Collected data
__________________________________________________
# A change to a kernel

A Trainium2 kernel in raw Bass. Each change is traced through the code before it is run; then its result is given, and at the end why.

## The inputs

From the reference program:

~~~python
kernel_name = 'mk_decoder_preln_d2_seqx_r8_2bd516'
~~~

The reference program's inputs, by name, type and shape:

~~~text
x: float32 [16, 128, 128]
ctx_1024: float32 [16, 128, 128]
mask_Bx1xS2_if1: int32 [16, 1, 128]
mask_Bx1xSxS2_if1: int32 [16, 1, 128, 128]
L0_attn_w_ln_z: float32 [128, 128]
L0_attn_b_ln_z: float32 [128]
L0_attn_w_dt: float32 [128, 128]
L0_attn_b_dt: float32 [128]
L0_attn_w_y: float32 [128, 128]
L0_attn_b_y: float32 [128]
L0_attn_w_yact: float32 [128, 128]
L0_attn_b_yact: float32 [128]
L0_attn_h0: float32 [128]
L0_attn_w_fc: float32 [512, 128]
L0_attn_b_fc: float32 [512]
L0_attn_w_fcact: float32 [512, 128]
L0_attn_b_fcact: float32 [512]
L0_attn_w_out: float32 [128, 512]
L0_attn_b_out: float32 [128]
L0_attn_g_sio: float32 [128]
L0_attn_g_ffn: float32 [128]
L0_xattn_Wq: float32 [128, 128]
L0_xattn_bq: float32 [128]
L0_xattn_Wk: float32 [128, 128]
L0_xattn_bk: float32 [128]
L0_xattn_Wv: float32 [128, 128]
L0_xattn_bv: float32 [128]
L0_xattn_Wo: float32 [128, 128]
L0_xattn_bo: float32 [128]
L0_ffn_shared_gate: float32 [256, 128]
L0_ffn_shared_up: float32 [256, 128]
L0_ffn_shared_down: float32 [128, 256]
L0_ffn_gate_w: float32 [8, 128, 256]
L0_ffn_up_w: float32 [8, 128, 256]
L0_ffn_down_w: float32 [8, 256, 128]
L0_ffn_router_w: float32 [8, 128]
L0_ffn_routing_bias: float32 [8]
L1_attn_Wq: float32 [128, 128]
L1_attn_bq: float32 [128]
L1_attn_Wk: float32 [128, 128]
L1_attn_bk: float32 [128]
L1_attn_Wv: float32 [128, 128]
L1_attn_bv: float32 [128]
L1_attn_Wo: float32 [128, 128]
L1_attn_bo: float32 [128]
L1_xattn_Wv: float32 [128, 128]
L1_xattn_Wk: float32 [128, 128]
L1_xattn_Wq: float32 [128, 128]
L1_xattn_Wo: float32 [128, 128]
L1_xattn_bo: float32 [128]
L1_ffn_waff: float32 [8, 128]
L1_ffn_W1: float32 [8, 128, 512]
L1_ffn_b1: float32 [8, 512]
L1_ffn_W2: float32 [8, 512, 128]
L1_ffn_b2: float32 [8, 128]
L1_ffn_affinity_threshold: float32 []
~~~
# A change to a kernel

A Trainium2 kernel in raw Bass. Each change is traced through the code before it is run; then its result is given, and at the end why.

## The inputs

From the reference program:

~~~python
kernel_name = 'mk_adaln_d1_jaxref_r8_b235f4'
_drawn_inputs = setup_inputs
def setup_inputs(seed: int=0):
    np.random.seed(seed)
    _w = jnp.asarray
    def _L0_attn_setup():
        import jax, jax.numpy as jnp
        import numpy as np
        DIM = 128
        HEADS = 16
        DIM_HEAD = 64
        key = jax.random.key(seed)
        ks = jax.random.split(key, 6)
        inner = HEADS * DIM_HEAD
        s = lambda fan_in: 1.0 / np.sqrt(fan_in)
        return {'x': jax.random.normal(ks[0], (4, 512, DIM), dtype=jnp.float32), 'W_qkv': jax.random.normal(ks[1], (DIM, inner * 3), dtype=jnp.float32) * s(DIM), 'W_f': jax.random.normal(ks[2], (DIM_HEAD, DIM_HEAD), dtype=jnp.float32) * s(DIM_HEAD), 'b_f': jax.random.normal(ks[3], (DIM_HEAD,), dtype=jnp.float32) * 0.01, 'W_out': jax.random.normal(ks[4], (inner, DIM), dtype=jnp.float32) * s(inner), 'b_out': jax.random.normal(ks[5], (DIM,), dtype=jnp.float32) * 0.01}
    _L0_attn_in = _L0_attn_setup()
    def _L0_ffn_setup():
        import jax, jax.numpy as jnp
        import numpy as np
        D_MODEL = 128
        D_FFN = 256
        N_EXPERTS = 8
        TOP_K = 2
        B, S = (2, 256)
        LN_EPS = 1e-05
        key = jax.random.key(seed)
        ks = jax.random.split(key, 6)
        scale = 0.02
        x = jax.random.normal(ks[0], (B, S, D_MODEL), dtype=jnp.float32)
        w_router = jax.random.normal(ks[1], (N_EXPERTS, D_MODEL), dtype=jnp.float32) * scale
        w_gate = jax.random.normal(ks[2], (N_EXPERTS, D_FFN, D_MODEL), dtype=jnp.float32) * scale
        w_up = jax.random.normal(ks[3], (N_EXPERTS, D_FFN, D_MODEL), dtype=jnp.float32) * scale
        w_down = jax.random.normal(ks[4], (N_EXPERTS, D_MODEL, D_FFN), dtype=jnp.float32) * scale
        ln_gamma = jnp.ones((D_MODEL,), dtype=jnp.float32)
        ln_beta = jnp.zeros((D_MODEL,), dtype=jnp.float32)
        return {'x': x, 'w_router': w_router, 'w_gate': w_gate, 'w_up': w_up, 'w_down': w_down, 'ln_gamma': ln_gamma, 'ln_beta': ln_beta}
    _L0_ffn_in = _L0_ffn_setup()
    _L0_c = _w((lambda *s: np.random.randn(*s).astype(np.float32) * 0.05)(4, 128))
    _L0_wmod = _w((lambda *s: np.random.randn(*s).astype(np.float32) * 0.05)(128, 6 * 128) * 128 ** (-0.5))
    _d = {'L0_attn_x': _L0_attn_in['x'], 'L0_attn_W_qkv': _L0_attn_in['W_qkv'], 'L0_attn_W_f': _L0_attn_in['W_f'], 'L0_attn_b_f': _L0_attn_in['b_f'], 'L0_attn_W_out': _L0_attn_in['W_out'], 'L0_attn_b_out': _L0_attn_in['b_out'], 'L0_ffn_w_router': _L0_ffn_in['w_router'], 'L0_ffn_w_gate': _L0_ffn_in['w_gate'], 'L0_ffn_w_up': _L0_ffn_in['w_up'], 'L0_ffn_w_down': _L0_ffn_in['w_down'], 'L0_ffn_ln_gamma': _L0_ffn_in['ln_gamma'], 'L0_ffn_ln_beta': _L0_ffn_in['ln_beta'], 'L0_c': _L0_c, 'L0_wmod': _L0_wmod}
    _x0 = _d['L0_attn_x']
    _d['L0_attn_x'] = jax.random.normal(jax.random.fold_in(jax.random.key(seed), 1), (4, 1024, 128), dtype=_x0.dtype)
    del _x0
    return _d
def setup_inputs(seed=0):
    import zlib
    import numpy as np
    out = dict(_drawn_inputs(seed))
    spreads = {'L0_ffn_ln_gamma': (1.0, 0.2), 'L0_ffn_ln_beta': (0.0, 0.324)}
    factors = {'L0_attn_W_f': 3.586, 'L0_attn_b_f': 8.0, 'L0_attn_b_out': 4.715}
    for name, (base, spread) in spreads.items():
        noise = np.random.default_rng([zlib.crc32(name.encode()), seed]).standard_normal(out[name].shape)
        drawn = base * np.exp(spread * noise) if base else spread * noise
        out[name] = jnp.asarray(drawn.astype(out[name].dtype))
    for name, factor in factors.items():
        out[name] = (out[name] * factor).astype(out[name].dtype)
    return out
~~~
__________________________________________________
● Work instruction
Print the entries once more, identical in every line.

● Answer to this problem
# A change to a kernel

A Trainium2 kernel in raw Bass. Each change is traced through the code before it is run; then its result is given, and at the end why.

## The inputs

From the reference program:

~~~python
kernel_name = 'mk_decoder_preln_d2_seqx_r8_2bd516'
~~~

The reference program's inputs, by name, type and shape:

~~~text
x: float32 [16, 128, 128]
ctx_1024: float32 [16, 128, 128]
mask_Bx1xS2_if1: int32 [16, 1, 128]
mask_Bx1xSxS2_if1: int32 [16, 1, 128, 128]
L0_attn_w_ln_z: float32 [128, 128]
L0_attn_b_ln_z: float32 [128]
L0_attn_w_dt: float32 [128, 128]
L0_attn_b_dt: float32 [128]
L0_attn_w_y: float32 [128, 128]
L0_attn_b_y: float32 [128]
L0_attn_w_yact: float32 [128, 128]
L0_attn_b_yact: float32 [128]
L0_attn_h0: float32 [128]
L0_attn_w_fc: float32 [512, 128]
L0_attn_b_fc: float32 [512]
L0_attn_w_fcact: float32 [512, 128]
L0_attn_b_fcact: float32 [512]
L0_attn_w_out: float32 [128, 512]
L0_attn_b_out: float32 [128]
L0_attn_g_sio: float32 [128]
L0_attn_g_ffn: float32 [128]
L0_xattn_Wq: float32 [128, 128]
L0_xattn_bq: float32 [128]
L0_xattn_Wk: float32 [128, 128]
L0_xattn_bk: float32 [128]
L0_xattn_Wv: float32 [128, 128]
L0_xattn_bv: float32 [128]
L0_xattn_Wo: float32 [128, 128]
L0_xattn_bo: float32 [128]
L0_ffn_shared_gate: float32 [256, 128]
L0_ffn_shared_up: float32 [256, 128]
L0_ffn_shared_down: float32 [128, 256]
L0_ffn_gate_w: float32 [8, 128, 256]
L0_ffn_up_w: float32 [8, 128, 256]
L0_ffn_down_w: float32 [8, 256, 128]
L0_ffn_router_w: float32 [8, 128]
L0_ffn_routing_bias: float32 [8]
L1_attn_Wq: float32 [128, 128]
L1_attn_bq: float32 [128]
L1_attn_Wk: float32 [128, 128]
L1_attn_bk: float32 [128]
L1_attn_Wv: float32 [128, 128]
L1_attn_bv: float32 [128]
L1_attn_Wo: float32 [128, 128]
L1_attn_bo: float32 [128]
L1_xattn_Wv: float32 [128, 128]
L1_xattn_Wk: float32 [128, 128]
L1_xattn_Wq: float32 [128, 128]
L1_xattn_Wo: float32 [128, 128]
L1_xattn_bo: float32 [128]
L1_ffn_waff: float32 [8, 128]
L1_ffn_W1: float32 [8, 128, 512]
L1_ffn_b1: float32 [8, 512]
L1_ffn_W2: float32 [8, 512, 128]
L1_ffn_b2: float32 [8, 128]
L1_ffn_affinity_threshold: float32 []
~~~
# A change to a kernel

A Trainium2 kernel in raw Bass. Each change is traced through the code before it is run; then its result is given, and at the end why.

## The inputs

From the reference program:

~~~python
kernel_name = 'mk_adaln_d1_jaxref_r8_b235f4'
_drawn_inputs = setup_inputs
def setup_inputs(seed: int=0):
    np.random.seed(seed)
    _w = jnp.asarray
    def _L0_attn_setup():
        import jax, jax.numpy as jnp
        import numpy as np
        DIM = 128
        HEADS = 16
        DIM_HEAD = 64
        key = jax.random.key(seed)
        ks = jax.random.split(key, 6)
        inner = HEADS * DIM_HEAD
        s = lambda fan_in: 1.0 / np.sqrt(fan_in)
        return {'x': jax.random.normal(ks[0], (4, 512, DIM), dtype=jnp.float32), 'W_qkv': jax.random.normal(ks[1], (DIM, inner * 3), dtype=jnp.float32) * s(DIM), 'W_f': jax.random.normal(ks[2], (DIM_HEAD, DIM_HEAD), dtype=jnp.float32) * s(DIM_HEAD), 'b_f': jax.random.normal(ks[3], (DIM_HEAD,), dtype=jnp.float32) * 0.01, 'W_out': jax.random.normal(ks[4], (inner, DIM), dtype=jnp.float32) * s(inner), 'b_out': jax.random.normal(ks[5], (DIM,), dtype=jnp.float32) * 0.01}
    _L0_attn_in = _L0_attn_setup()
    def _L0_ffn_setup():
        import jax, jax.numpy as jnp
        import numpy as np
        D_MODEL = 128
        D_FFN = 256
        N_EXPERTS = 8
        TOP_K = 2
        B, S = (2, 256)
        LN_EPS = 1e-05
        key = jax.random.key(seed)
        ks = jax.random.split(key, 6)
        scale = 0.02
        x = jax.random.normal(ks[0], (B, S, D_MODEL), dtype=jnp.float32)
        w_router = jax.random.normal(ks[1], (N_EXPERTS, D_MODEL), dtype=jnp.float32) * scale
        w_gate = jax.random.normal(ks[2], (N_EXPERTS, D_FFN, D_MODEL), dtype=jnp.float32) * scale
        w_up = jax.random.normal(ks[3], (N_EXPERTS, D_FFN, D_MODEL), dtype=jnp.float32) * scale
        w_down = jax.random.normal(ks[4], (N_EXPERTS, D_MODEL, D_FFN), dtype=jnp.float32) * scale
        ln_gamma = jnp.ones((D_MODEL,), dtype=jnp.float32)
        ln_beta = jnp.zeros((D_MODEL,), dtype=jnp.float32)
        return {'x': x, 'w_router': w_router, 'w_gate': w_gate, 'w_up': w_up, 'w_down': w_down, 'ln_gamma': ln_gamma, 'ln_beta': ln_beta}
    _L0_ffn_in = _L0_ffn_setup()
    _L0_c = _w((lambda *s: np.random.randn(*s).astype(np.float32) * 0.05)(4, 128))
    _L0_wmod = _w((lambda *s: np.random.randn(*s).astype(np.float32) * 0.05)(128, 6 * 128) * 128 ** (-0.5))
    _d = {'L0_attn_x': _L0_attn_in['x'], 'L0_attn_W_qkv': _L0_attn_in['W_qkv'], 'L0_attn_W_f': _L0_attn_in['W_f'], 'L0_attn_b_f': _L0_attn_in['b_f'], 'L0_attn_W_out': _L0_attn_in['W_out'], 'L0_attn_b_out': _L0_attn_in['b_out'], 'L0_ffn_w_router': _L0_ffn_in['w_router'], 'L0_ffn_w_gate': _L0_ffn_in['w_gate'], 'L0_ffn_w_up': _L0_ffn_in['w_up'], 'L0_ffn_w_down': _L0_ffn_in['w_down'], 'L0_ffn_ln_gamma': _L0_ffn_in['ln_gamma'], 'L0_ffn_ln_beta': _L0_ffn_in['ln_beta'], 'L0_c': _L0_c, 'L0_wmod': _L0_wmod}
    _x0 = _d['L0_attn_x']
    _d['L0_attn_x'] = jax.random.normal(jax.random.fold_in(jax.random.key(seed), 1), (4, 1024, 128), dtype=_x0.dtype)
    del _x0
    return _d
def setup_inputs(seed=0):
    import zlib
    import numpy as np
    out = dict(_drawn_inputs(seed))
    spreads = {'L0_ffn_ln_gamma': (1.0, 0.2), 'L0_ffn_ln_beta': (0.0, 0.324)}
    factors = {'L0_attn_W_f': 3.586, 'L0_attn_b_f': 8.0, 'L0_attn_b_out': 4.715}
    for name, (base, spread) in spreads.items():
        noise = np.random.default_rng([zlib.crc32(name.encode()), seed]).standard_normal(out[name].shape)
        drawn = base * np.exp(spread * noise) if base else spread * noise
        out[name] = jnp.asarray(drawn.astype(out[name].dtype))
    for name, factor in factors.items():
        out[name] = (out[name] * factor).astype(out[name].dtype)
    return out
~~~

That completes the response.